Senator Cantwell is right. All these bills do is legalize theft. Just because they call it "reform" doesn't mean it is. The paid puppets of banks, huge multinationals, and China continue to brain wash and bankrupt America.
They should have called these bills the America STOPS Inventing Act or ASIA, because that's where they're sending all our jobs.
The patent bill (vers 2, 3, etc) is nothing less than another monumental federal giveaway for banks, huge multinationals, and China and an off shoring job killing nightmare for America. Even the leading patent expert in China has stated the bill will help them steal our inventions. Congress passed it and Obama signed it. Who are they working for??

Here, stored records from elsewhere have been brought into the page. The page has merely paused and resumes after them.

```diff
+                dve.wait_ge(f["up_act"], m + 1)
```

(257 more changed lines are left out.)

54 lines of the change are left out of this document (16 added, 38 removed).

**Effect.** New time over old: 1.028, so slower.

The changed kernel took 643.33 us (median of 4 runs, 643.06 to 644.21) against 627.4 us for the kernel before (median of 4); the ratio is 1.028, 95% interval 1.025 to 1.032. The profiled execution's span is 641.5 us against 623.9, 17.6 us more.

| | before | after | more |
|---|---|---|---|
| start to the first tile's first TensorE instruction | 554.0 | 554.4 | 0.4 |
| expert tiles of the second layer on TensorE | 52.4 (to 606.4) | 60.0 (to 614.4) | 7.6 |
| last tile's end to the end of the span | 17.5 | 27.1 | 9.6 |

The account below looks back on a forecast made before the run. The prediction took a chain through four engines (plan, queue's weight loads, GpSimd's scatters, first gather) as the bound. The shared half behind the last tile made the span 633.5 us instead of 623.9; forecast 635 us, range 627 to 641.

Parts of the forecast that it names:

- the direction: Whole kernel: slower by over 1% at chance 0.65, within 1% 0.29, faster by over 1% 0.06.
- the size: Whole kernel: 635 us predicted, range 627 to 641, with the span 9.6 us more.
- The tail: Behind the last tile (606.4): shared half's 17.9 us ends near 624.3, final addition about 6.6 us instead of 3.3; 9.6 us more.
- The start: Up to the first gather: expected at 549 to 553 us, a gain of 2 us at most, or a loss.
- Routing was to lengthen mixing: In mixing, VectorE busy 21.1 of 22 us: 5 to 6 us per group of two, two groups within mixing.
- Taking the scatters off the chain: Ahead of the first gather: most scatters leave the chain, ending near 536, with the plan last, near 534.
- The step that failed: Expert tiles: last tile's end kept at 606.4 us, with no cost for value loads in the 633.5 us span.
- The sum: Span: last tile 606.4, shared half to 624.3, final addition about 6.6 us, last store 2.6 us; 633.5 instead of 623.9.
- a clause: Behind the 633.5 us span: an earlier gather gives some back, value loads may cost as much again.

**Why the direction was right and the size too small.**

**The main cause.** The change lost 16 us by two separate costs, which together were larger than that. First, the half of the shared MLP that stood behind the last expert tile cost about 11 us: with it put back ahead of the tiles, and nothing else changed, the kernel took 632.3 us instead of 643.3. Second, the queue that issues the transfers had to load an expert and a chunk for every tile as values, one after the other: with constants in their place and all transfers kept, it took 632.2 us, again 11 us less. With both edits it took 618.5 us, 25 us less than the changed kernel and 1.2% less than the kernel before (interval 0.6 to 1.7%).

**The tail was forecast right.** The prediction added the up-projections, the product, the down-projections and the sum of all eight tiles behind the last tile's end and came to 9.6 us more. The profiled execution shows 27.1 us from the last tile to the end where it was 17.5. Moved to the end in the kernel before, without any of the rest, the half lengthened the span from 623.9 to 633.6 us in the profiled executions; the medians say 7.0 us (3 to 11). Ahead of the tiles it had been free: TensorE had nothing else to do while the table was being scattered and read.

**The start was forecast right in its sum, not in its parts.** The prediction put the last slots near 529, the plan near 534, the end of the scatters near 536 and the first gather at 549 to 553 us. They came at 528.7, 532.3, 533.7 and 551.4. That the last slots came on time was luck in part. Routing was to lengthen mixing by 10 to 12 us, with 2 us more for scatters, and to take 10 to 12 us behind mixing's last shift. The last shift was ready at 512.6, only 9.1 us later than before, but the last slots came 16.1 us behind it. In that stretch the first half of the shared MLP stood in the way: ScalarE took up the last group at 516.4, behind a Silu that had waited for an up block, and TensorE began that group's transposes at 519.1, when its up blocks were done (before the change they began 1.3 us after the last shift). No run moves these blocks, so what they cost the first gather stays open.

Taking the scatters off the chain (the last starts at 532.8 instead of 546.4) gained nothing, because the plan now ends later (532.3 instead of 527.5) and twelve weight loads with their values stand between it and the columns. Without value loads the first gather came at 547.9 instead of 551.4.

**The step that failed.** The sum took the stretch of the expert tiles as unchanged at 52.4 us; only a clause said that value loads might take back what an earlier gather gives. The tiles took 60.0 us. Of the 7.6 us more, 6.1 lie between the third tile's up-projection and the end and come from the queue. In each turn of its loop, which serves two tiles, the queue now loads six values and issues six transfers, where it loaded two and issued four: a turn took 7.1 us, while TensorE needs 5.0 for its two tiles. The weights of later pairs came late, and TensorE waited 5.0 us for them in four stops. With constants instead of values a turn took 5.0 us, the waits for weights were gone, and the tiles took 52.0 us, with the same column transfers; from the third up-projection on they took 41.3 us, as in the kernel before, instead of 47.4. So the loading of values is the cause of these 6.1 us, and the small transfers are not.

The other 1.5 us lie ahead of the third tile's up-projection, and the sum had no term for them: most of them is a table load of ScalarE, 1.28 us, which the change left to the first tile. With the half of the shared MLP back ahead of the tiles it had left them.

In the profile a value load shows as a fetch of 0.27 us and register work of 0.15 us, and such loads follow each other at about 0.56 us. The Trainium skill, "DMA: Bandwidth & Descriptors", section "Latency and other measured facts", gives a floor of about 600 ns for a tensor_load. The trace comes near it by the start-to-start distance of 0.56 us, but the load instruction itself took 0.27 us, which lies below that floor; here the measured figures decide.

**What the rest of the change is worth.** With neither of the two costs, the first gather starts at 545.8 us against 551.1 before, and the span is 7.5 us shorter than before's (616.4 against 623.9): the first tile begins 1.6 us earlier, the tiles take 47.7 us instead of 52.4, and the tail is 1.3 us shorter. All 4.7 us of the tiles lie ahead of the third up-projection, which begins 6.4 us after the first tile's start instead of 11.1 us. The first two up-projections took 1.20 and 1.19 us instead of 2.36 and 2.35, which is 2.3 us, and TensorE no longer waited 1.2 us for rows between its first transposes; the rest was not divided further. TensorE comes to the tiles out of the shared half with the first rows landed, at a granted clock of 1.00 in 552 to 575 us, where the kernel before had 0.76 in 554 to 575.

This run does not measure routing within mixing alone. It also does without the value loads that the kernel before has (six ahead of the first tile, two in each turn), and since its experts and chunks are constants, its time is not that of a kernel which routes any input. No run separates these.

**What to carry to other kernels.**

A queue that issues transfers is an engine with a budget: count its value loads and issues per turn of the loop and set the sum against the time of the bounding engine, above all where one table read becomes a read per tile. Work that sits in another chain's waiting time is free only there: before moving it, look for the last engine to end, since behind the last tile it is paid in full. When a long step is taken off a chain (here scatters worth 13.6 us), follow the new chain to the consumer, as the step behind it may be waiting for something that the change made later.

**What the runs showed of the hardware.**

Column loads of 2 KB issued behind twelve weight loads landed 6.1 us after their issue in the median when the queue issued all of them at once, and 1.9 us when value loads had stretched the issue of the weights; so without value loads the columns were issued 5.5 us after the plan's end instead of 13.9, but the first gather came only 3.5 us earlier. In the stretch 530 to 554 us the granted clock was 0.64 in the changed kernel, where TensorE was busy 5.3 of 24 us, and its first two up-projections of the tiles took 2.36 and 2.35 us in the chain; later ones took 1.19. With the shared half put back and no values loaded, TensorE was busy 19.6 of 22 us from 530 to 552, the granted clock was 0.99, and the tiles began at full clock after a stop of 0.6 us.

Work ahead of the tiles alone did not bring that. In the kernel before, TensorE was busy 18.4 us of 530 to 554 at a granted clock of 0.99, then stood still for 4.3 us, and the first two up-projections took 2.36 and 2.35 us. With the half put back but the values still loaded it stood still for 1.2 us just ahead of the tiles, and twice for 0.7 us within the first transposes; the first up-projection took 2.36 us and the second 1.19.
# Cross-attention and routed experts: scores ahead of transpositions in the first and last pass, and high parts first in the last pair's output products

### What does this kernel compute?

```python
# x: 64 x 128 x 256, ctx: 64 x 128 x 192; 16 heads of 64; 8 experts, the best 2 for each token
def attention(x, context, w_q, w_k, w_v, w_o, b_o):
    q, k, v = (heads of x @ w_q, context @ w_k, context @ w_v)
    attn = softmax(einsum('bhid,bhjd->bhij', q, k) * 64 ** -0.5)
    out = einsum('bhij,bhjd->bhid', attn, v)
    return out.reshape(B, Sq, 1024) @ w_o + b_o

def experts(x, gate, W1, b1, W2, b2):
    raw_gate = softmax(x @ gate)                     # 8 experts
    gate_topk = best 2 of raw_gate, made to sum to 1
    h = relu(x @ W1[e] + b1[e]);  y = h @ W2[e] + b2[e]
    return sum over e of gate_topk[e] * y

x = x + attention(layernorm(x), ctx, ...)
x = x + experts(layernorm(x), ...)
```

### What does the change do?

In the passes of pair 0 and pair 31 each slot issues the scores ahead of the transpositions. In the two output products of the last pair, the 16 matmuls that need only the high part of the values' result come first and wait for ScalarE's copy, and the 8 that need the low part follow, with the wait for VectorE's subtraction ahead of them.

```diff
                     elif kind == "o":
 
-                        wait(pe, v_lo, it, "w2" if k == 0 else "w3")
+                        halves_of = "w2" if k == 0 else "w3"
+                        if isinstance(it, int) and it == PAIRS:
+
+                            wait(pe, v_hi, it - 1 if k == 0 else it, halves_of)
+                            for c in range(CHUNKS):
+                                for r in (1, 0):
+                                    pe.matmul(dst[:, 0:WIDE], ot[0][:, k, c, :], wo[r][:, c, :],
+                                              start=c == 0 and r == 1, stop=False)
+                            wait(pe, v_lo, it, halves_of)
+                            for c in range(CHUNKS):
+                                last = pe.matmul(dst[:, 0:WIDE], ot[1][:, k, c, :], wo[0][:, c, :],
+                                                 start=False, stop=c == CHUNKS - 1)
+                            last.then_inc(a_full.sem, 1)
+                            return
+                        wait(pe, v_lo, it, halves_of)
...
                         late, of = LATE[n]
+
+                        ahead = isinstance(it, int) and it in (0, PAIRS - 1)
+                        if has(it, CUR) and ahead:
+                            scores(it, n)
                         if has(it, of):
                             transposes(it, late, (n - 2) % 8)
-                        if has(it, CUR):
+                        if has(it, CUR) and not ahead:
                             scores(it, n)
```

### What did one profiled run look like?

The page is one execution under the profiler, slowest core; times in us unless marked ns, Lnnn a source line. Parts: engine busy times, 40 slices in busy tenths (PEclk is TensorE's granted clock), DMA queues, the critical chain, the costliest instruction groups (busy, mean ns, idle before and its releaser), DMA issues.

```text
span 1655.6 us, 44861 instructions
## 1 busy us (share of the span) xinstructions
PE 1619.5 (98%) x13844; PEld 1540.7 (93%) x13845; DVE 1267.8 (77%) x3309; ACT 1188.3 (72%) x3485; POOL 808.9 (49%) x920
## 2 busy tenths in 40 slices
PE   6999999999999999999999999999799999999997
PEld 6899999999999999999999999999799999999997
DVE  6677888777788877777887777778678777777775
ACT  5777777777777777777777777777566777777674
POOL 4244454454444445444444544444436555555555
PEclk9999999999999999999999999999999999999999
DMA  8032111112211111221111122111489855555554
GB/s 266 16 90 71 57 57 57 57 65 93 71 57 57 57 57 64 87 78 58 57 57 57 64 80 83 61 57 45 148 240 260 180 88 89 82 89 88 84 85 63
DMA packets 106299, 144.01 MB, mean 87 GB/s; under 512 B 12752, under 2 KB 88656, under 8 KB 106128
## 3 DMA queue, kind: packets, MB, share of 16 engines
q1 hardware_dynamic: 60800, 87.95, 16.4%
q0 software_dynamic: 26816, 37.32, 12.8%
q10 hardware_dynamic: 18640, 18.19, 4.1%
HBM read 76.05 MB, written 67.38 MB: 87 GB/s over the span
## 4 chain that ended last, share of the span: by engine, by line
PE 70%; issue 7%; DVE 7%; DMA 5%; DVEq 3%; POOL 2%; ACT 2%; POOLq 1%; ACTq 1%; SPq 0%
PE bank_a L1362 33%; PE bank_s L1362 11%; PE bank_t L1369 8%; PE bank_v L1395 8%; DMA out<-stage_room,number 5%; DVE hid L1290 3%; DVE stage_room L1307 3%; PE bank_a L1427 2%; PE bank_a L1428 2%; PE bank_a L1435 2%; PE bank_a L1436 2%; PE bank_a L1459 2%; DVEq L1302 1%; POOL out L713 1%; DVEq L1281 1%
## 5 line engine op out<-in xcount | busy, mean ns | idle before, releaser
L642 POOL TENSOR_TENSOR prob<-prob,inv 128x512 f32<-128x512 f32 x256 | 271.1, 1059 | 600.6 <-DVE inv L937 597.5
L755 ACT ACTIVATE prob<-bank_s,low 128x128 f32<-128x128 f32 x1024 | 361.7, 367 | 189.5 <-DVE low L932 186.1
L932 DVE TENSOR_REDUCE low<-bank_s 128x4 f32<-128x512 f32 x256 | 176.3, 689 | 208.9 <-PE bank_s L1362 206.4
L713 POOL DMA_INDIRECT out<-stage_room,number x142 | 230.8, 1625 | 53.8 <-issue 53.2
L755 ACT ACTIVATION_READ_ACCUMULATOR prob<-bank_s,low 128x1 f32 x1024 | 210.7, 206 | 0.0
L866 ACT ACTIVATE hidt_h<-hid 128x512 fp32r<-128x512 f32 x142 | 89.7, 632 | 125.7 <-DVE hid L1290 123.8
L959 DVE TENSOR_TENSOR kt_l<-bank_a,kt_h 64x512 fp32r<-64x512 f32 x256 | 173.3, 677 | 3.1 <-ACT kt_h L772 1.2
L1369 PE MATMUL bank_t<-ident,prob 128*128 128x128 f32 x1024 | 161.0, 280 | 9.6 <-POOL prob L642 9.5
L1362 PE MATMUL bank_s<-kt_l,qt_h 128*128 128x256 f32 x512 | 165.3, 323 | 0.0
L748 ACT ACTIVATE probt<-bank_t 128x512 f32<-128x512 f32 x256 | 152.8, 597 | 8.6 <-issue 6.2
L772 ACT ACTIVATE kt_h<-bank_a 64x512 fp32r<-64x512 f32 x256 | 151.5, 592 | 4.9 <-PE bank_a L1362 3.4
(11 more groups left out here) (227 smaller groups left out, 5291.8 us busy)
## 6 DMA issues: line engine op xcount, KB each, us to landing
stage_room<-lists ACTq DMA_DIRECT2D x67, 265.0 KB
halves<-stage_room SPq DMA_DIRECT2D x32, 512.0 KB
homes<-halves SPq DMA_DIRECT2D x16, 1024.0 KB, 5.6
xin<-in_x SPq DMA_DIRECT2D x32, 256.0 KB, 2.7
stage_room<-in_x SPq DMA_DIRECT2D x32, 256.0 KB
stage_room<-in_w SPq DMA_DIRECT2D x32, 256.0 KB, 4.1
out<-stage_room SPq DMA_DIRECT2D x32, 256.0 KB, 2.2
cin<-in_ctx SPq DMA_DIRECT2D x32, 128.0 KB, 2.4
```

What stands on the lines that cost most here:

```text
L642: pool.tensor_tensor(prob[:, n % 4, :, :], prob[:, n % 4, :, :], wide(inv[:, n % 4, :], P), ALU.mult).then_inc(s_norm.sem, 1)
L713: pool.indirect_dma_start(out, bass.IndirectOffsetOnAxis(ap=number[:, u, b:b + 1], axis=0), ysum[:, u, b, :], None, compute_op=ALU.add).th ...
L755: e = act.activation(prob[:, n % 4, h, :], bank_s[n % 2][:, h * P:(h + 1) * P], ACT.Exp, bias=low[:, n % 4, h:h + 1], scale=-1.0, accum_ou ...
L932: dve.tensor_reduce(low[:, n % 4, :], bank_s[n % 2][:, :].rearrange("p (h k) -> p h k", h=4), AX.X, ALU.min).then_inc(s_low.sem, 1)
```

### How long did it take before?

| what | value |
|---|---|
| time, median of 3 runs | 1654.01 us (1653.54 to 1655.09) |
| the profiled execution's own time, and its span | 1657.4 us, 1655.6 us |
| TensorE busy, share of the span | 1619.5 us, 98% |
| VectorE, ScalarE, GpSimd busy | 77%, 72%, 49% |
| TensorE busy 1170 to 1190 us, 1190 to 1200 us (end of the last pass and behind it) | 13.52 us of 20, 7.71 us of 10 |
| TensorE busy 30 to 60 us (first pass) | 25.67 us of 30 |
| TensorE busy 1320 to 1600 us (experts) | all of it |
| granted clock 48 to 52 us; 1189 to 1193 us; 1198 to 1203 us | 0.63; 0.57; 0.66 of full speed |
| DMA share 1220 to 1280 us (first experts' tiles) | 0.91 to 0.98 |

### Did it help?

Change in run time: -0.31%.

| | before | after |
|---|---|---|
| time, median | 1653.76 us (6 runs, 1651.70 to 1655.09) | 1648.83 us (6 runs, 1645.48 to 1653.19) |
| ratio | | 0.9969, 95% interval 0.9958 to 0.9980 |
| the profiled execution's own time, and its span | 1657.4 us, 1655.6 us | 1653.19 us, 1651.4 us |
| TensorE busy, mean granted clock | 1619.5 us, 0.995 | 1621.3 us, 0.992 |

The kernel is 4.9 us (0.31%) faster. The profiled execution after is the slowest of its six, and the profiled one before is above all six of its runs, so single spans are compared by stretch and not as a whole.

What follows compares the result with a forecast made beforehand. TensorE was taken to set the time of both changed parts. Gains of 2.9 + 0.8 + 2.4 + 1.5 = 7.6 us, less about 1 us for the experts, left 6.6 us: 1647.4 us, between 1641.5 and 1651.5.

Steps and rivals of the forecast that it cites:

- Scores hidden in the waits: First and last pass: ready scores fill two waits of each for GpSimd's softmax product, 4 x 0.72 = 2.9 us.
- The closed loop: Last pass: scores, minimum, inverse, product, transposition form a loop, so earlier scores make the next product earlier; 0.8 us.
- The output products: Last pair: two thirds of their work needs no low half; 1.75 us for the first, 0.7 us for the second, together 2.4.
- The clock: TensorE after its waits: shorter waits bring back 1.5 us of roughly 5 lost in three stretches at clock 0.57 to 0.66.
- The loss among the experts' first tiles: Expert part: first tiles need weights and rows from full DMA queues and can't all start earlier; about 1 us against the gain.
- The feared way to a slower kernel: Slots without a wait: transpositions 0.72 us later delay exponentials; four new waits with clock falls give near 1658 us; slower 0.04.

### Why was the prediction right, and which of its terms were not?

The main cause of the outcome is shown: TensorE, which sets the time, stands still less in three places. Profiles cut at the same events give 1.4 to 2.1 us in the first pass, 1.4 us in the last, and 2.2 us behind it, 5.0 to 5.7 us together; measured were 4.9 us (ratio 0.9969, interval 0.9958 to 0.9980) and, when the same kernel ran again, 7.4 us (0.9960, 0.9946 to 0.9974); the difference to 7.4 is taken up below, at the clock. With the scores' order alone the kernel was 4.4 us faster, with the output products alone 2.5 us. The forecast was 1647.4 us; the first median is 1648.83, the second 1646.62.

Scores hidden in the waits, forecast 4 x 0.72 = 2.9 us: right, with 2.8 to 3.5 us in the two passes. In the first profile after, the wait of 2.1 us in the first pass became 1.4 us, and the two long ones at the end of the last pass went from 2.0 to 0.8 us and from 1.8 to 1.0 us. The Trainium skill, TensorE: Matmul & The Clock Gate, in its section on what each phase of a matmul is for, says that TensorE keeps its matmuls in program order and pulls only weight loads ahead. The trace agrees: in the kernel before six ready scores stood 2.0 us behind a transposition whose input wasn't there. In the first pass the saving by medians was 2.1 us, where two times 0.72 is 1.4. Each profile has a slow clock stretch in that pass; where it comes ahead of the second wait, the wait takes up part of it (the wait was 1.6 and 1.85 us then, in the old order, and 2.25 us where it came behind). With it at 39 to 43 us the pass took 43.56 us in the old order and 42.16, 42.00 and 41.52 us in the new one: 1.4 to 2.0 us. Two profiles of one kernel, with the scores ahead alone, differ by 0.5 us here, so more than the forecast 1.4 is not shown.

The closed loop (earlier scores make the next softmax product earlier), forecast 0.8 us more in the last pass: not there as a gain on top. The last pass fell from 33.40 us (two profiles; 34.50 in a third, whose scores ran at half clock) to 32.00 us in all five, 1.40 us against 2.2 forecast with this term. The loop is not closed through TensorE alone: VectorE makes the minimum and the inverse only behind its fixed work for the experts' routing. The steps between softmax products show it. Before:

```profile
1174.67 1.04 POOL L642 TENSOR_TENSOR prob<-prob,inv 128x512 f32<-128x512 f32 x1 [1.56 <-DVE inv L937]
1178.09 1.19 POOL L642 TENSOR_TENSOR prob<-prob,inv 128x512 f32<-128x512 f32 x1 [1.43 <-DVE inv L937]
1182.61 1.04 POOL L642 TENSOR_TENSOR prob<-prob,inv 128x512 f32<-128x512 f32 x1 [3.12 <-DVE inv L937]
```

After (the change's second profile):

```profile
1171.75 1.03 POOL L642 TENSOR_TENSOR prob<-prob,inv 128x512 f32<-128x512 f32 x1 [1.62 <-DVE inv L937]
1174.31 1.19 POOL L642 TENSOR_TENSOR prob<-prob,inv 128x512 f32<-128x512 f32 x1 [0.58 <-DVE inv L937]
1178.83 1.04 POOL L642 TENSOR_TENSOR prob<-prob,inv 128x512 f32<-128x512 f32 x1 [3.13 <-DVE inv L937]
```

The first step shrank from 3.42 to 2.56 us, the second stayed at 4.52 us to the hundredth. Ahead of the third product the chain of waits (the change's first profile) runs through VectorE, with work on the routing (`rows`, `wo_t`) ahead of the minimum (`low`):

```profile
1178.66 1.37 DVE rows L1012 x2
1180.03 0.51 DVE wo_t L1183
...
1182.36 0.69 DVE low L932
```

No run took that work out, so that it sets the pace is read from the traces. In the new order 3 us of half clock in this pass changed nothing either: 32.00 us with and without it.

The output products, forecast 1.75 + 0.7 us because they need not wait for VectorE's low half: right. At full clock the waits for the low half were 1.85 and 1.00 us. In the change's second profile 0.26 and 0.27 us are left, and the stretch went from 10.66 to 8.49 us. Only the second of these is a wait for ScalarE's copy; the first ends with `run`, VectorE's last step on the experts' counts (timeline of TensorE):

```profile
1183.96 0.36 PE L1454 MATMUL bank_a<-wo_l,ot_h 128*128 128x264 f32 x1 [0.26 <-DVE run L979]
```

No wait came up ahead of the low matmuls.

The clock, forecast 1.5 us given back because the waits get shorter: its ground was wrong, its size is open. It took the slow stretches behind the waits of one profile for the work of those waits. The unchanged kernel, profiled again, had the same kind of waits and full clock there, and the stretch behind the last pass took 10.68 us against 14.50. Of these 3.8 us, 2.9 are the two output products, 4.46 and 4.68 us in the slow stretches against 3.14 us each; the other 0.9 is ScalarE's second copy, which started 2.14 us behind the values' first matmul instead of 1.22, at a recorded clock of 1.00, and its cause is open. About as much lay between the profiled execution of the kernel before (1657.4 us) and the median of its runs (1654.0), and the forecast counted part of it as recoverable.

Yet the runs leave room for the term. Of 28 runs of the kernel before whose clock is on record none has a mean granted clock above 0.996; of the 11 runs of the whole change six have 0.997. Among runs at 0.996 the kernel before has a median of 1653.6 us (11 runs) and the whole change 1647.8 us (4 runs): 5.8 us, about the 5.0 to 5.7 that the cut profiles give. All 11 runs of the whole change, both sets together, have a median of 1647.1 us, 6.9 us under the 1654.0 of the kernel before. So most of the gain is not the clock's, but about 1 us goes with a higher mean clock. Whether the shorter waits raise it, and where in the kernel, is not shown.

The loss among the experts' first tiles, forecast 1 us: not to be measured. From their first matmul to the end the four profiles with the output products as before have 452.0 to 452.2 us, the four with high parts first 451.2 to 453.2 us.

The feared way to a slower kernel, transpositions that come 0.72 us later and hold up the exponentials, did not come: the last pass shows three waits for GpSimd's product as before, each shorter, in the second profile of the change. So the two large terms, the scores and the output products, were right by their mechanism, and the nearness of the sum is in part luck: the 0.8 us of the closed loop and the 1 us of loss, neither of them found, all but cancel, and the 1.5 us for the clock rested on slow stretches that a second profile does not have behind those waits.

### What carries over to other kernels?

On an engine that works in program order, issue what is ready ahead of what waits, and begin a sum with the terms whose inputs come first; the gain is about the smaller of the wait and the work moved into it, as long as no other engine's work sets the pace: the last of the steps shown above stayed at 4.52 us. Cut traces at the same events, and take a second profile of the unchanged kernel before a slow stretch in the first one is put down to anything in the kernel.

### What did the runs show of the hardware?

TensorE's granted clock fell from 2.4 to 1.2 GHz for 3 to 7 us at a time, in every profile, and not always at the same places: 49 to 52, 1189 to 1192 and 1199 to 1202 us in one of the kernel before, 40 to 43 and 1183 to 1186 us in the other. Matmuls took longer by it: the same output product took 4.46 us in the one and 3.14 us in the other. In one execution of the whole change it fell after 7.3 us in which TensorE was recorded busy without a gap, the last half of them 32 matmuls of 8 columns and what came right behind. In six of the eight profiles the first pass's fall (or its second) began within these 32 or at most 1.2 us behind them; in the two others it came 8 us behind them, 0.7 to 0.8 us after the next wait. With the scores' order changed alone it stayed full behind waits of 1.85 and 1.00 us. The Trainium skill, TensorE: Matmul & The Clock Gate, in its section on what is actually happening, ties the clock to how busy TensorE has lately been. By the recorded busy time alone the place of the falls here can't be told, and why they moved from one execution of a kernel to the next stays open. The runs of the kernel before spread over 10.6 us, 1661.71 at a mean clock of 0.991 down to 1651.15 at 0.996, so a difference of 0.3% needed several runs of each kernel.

Patent reform is a fraud on America. Congress and Obama are both to blame. This bill will not do what they claim it will. What it will do is help large multinational corporations maintain their monopolies by robbing and destroying their small entity and startup competitors (so it will do exactly what the large multinationals paid for) and with them the jobs they would have created. The bill will make it harder and more expensive for small firms to get and enforce their patents. Without patents we cant get funded. In this way large firms are able to play king of the hill and keep their small competitors from reaching the top as they have. Yet small entities create the lion's share of new jobs. According to recent studies by the Kauffman Foundation and economists at the U.S. Census Bureau, "startups aren't everything when it comes to job growth. They're the only thing." This bill is a wholesale destroyer of US jobs. Those wishing to help fight this bill should contact us as below.
Small entities and inventors have been given far too little voice on this bill when one considers that they rely far more heavily on the patent system than do large firms who can control their markets by their size alone. The smaller the firm, the more they rely on patents -especially startups and individual inventors. Congress and Obama tinkering with patent law while gagging inventors is like a surgeon operating before examining the patient.